Dovessero firmare oggi, in quella stessa sala, i Trattati di Roma, che il 25 marzo 1957 istituirono la Cee, la Comunit economica europea, i dodici delegati dovrebbero portarsi l’ombrello. Come pure i rappresentati dei 25 Paesi che, il 29 ottobre 2004, vi hanno sottoscritto la Costituzione per l’Europa. Perché in Campidoglio, nella sala più prestigiosa, quella “degli Orazi e Curiazi”, piove. Come, del resto, è piovuto anche sull’Ara Pacis. Piove dentro.

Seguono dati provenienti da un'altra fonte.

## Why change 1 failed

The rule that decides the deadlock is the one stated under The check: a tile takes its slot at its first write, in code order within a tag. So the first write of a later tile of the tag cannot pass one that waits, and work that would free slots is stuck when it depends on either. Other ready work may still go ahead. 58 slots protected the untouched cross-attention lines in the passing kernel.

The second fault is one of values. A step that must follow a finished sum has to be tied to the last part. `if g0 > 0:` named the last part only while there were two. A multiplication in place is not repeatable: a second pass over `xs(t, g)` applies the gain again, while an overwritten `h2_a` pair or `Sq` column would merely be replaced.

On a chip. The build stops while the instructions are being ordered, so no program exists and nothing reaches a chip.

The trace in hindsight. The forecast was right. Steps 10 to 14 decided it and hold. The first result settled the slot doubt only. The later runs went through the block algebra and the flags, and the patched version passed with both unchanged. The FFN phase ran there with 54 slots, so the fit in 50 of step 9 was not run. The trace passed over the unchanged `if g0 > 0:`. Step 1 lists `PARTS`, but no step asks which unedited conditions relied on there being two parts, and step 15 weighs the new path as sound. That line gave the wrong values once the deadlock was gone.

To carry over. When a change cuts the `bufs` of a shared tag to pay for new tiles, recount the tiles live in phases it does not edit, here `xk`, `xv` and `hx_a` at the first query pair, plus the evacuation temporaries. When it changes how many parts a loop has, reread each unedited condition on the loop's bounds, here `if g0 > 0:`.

E l’umidità mette a rischio capolavori dei più famosi: assai intimamente collegati alla storia e alla leggenda stesse dell’Urbe. Gli immensi affreschi di Giuseppe Cesari, detto il Cavalier d’Arpino (1568-1640) che eternano il primo dei sette re, Numa Pompilio; il ritrovamento della Lupa; il duello, tre per parte, di Orazi e Curiazi; il Ratto delle Sabine. E, a tener loro compagnia, i busti marmorei di due artisti tra i più rilevanti, Gian Lorenzo Bernini e Alessandro Algardi, che ritraggono due dei pontefici più importanti: Urbano VIII Barberini e Innocenzo X Pamphilj.

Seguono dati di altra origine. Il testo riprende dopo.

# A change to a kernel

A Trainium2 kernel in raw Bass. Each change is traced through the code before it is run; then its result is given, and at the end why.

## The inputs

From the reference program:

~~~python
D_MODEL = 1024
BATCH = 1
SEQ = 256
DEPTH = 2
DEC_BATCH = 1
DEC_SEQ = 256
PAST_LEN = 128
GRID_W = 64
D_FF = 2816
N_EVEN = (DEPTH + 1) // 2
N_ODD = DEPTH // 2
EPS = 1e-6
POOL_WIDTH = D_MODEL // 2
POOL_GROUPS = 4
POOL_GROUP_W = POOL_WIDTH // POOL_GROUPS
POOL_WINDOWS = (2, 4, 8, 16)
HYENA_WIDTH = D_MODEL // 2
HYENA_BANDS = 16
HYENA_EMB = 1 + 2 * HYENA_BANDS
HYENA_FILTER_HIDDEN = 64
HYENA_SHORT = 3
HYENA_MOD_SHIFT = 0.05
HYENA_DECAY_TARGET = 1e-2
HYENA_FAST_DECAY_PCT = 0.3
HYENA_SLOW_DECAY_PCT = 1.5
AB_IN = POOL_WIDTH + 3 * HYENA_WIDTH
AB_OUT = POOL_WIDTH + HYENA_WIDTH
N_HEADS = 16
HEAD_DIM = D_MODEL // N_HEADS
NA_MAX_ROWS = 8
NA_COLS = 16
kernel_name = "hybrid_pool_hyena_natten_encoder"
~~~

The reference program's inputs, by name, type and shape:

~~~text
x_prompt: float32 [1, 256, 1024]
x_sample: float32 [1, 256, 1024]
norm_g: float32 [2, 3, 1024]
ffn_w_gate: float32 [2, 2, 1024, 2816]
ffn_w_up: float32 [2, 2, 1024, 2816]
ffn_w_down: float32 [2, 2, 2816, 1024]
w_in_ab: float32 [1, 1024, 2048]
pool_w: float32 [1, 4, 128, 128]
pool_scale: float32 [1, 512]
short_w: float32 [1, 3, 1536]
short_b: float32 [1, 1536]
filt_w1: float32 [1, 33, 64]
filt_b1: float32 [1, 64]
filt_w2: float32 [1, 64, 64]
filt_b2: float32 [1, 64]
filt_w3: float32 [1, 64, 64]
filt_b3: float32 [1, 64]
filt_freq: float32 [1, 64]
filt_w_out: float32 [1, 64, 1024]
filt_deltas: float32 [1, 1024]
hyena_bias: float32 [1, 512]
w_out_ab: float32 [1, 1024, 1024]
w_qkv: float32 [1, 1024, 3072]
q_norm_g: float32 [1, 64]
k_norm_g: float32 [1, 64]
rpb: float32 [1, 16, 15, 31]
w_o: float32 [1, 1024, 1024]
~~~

Perfino la porta della sala è una scultura in legno che risale al 1643. Insomma, ce n’è abbastanza per dire che siamo davvero nel cuore della Città eterna.Eppure, nel Palazzo dei Conservatori, nel nucleo più antico dello stabile, piove come se fosse una casa diroccata. Qui furono collocate le statue bronzee donate al popolo romano da Sisto IV della Rovere, nel 1471; e per questo, i Musei Capitolini sono considerati i primi pubblici al mondo. Ma ora, ci piove dentro. Uno che se ne intende, lo storico dell’arte Bruno Toscano di Spoleto, a lungo docente nella Capitale, predica da tempo che «in Italia, da decenni, si è perduta la virtù antica della manutenzione». Una volta, esistevano le Fabbriche e i fabbricieri, che si prendevano cura, ma cura quotidiana, di un certo monumento. Poi, sono scomparsi. E dopo ancora, i tagli ai bilanci hanno fatto il resto, gettando il settore in una crisi che più grave non si era mai veduta.

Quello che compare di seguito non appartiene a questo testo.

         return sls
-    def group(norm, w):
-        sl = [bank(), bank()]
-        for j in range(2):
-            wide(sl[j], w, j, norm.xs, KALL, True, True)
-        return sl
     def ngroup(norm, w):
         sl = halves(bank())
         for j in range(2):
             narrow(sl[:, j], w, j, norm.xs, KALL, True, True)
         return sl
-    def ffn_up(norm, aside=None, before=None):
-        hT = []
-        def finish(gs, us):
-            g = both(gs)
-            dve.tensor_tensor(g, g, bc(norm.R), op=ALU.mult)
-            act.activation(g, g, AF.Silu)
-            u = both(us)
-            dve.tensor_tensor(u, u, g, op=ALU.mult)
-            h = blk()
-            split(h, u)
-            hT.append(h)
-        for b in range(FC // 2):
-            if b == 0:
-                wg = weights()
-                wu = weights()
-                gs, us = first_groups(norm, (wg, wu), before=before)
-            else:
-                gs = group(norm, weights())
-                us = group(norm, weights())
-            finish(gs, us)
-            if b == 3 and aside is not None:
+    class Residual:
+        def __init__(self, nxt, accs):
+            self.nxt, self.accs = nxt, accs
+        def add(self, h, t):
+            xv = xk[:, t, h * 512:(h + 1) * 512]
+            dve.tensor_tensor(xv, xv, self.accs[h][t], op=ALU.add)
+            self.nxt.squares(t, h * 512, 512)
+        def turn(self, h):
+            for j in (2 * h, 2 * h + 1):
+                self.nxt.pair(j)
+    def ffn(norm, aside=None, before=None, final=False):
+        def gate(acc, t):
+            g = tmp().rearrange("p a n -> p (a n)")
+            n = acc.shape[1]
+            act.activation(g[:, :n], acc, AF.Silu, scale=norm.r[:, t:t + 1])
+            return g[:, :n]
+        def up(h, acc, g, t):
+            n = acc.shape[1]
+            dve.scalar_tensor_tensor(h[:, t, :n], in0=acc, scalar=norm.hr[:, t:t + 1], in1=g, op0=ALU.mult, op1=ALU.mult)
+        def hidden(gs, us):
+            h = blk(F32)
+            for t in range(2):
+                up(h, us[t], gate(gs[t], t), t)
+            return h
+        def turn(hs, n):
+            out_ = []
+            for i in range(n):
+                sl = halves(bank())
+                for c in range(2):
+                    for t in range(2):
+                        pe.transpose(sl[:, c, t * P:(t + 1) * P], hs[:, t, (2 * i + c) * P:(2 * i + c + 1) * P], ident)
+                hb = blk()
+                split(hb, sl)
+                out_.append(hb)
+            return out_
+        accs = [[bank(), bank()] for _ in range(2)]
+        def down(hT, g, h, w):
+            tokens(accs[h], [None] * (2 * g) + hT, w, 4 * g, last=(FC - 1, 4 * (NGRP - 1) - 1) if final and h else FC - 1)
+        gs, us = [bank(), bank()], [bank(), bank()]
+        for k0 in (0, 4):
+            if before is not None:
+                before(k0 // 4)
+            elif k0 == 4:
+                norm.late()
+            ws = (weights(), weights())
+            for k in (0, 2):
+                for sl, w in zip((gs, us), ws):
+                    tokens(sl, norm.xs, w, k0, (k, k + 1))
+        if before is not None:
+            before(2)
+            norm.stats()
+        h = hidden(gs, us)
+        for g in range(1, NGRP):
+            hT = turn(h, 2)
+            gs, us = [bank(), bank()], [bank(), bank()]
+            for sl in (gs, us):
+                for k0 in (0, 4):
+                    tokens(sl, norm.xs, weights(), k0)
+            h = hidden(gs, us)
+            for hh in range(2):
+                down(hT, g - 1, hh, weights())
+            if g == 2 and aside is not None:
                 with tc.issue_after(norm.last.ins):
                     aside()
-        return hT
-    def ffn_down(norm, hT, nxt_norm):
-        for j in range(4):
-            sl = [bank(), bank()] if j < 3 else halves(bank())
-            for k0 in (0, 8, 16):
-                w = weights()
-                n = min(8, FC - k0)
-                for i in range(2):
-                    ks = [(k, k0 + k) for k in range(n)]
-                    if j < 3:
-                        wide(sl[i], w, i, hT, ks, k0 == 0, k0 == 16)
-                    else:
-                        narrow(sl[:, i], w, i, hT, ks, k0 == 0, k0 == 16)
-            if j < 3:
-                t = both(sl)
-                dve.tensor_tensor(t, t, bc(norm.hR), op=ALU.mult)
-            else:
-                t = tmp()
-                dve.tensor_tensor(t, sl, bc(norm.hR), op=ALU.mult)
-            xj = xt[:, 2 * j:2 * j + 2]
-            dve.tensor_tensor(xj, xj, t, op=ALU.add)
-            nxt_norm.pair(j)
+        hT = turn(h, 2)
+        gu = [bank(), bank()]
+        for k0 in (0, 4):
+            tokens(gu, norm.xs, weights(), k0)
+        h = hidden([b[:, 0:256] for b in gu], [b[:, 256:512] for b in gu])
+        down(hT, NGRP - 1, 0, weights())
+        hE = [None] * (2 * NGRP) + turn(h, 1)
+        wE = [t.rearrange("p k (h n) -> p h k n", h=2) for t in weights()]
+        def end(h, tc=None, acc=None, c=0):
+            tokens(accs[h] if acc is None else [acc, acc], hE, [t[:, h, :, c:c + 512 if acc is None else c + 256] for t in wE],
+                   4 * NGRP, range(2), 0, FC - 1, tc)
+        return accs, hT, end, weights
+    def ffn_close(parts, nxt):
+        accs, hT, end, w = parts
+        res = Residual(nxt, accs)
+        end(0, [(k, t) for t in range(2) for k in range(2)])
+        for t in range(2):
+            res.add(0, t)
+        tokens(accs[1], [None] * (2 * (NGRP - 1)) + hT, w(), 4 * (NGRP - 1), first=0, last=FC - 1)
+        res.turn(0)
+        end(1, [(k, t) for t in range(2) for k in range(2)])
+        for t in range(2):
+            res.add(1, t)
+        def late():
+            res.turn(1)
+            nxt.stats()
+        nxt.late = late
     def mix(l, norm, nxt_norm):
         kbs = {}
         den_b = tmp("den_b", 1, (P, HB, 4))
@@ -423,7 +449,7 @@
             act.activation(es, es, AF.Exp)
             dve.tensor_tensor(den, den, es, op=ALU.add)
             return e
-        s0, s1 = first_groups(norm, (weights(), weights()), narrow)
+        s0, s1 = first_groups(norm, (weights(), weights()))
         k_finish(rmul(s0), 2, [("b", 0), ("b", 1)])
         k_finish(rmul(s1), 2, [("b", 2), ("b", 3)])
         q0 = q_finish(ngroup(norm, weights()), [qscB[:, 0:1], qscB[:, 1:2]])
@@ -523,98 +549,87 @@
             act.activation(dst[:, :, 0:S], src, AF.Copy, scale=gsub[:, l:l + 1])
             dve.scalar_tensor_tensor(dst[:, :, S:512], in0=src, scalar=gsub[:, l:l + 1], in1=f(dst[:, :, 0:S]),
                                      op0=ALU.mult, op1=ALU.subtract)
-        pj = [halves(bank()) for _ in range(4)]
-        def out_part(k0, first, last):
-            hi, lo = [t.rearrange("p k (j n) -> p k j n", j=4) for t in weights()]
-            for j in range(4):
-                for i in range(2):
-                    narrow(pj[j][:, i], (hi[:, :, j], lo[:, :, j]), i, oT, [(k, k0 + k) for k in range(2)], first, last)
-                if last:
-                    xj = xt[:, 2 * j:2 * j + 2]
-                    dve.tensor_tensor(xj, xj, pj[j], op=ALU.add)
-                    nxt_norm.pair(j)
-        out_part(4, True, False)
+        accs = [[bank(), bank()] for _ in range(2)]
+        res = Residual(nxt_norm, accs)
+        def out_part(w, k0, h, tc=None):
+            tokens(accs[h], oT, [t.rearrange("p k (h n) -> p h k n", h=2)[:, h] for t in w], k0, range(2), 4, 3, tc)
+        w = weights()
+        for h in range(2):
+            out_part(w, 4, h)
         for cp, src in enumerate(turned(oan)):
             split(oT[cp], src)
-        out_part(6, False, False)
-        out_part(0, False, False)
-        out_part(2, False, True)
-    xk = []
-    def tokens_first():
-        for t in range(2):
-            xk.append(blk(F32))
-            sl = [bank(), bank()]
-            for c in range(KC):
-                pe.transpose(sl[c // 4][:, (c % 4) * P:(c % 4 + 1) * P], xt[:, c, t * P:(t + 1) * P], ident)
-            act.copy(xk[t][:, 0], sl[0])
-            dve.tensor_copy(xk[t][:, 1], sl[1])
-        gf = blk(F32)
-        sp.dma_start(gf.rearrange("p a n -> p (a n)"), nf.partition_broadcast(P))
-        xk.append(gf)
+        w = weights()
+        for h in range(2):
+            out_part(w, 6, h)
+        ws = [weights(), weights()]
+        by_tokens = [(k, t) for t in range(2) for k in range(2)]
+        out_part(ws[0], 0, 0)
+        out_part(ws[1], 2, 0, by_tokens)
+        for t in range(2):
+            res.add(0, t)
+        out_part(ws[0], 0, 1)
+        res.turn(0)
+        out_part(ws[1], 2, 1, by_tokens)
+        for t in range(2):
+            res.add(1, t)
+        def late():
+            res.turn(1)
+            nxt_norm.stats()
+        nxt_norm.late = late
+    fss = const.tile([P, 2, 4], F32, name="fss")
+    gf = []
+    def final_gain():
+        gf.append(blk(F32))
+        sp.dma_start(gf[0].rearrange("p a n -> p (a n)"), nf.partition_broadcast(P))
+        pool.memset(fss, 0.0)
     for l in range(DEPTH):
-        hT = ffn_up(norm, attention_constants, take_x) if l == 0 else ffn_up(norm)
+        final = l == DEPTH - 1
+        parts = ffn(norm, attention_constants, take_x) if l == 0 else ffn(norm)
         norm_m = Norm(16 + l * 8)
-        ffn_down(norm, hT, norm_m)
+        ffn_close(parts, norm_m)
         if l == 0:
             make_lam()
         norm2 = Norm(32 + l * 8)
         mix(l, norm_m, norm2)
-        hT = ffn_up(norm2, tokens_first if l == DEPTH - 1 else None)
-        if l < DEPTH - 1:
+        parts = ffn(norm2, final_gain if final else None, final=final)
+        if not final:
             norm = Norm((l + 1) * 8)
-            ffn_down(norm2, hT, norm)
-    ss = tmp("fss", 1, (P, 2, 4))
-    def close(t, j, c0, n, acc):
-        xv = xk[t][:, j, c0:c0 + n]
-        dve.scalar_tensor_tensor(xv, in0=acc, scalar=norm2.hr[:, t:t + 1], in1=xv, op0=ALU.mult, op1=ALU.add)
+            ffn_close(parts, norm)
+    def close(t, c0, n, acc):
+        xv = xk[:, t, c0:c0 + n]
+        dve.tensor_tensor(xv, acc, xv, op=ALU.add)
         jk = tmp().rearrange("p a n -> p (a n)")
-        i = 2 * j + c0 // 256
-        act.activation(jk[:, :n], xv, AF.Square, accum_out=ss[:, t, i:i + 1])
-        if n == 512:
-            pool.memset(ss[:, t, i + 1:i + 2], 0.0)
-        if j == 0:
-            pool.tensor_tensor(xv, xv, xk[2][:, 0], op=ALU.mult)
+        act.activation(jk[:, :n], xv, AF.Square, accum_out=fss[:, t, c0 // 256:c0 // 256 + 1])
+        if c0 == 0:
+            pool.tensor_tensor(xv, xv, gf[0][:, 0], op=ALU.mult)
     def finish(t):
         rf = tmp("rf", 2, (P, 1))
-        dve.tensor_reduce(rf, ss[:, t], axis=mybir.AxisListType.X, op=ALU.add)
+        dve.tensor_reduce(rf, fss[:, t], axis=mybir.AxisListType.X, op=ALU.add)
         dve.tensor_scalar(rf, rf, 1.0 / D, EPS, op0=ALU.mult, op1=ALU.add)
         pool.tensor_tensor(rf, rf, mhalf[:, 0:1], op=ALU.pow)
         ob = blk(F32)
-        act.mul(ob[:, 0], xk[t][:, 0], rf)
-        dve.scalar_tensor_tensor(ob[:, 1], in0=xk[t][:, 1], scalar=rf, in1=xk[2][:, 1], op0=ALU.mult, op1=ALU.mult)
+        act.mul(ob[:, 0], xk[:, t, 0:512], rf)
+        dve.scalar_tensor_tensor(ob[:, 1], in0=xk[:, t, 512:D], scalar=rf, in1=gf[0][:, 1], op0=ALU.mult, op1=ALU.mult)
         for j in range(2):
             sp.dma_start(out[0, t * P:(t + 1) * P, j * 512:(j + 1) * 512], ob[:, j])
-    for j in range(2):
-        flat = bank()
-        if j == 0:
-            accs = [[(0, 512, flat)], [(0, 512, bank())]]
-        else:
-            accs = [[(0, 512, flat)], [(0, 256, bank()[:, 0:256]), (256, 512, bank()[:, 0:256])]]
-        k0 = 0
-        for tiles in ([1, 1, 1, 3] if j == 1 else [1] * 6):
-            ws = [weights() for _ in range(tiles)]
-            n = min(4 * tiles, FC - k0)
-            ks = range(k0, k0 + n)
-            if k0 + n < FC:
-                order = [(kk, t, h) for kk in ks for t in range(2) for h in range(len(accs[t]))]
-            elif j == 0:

Per carità: il complesso Capitolino dipende dal Comune, e non dallo Stato; ma in Italia, nessun settore ha avuto, in percentuale, più decurtazioni di fondi di quello dei Beni culturali. E anche al Comune di Roma, il comparto ha dovuto pagare un alto pedaggio alle ristrettezze contabili. Forse, una leggina che imponesse una verifica, almeno ai maggiori monumenti, non suonerebbe stonata; un piano d’emergenza: la messa in sicurezza delle più rilevanti bellezze del Paese. Nel 1957, questa sala fu scelta perché la più prestigiosa: ve li immaginate Konrad Adenauer, Paul-Henri Spaak, o i francesi Christian Pineau e Maurice Faure (per l’Italia, le firme furono del Capo dello Stato, Antonio Segni, e del ministro degli Esteri Gaetano Martino) costretti a portare il parapioggia perché non si annaffi il protocollo?

Forse soltanto l’ex ministro Giulio Tremonti pensa, come un giorno infausto disse, che «con la cultura non si mangia». Ma forse, nemmeno lui riterrà che con la cultura ci si debba bagnare; forse, i quattrini per queste riparazioni, perfino lui li avrebbe stanziati. Invece Roma, per dirne una, resta ancora in attesa del Sovraintendente. È una carica che nessun’altra città possiede. Il primo fu Raffaello, poi venne anche Antonio Canova. Oggi è ancora vacante, dopo che il sindaco e la giunta si sono insediati da tempo. Verrebbe da dire, celiando, che piove sul bagnato.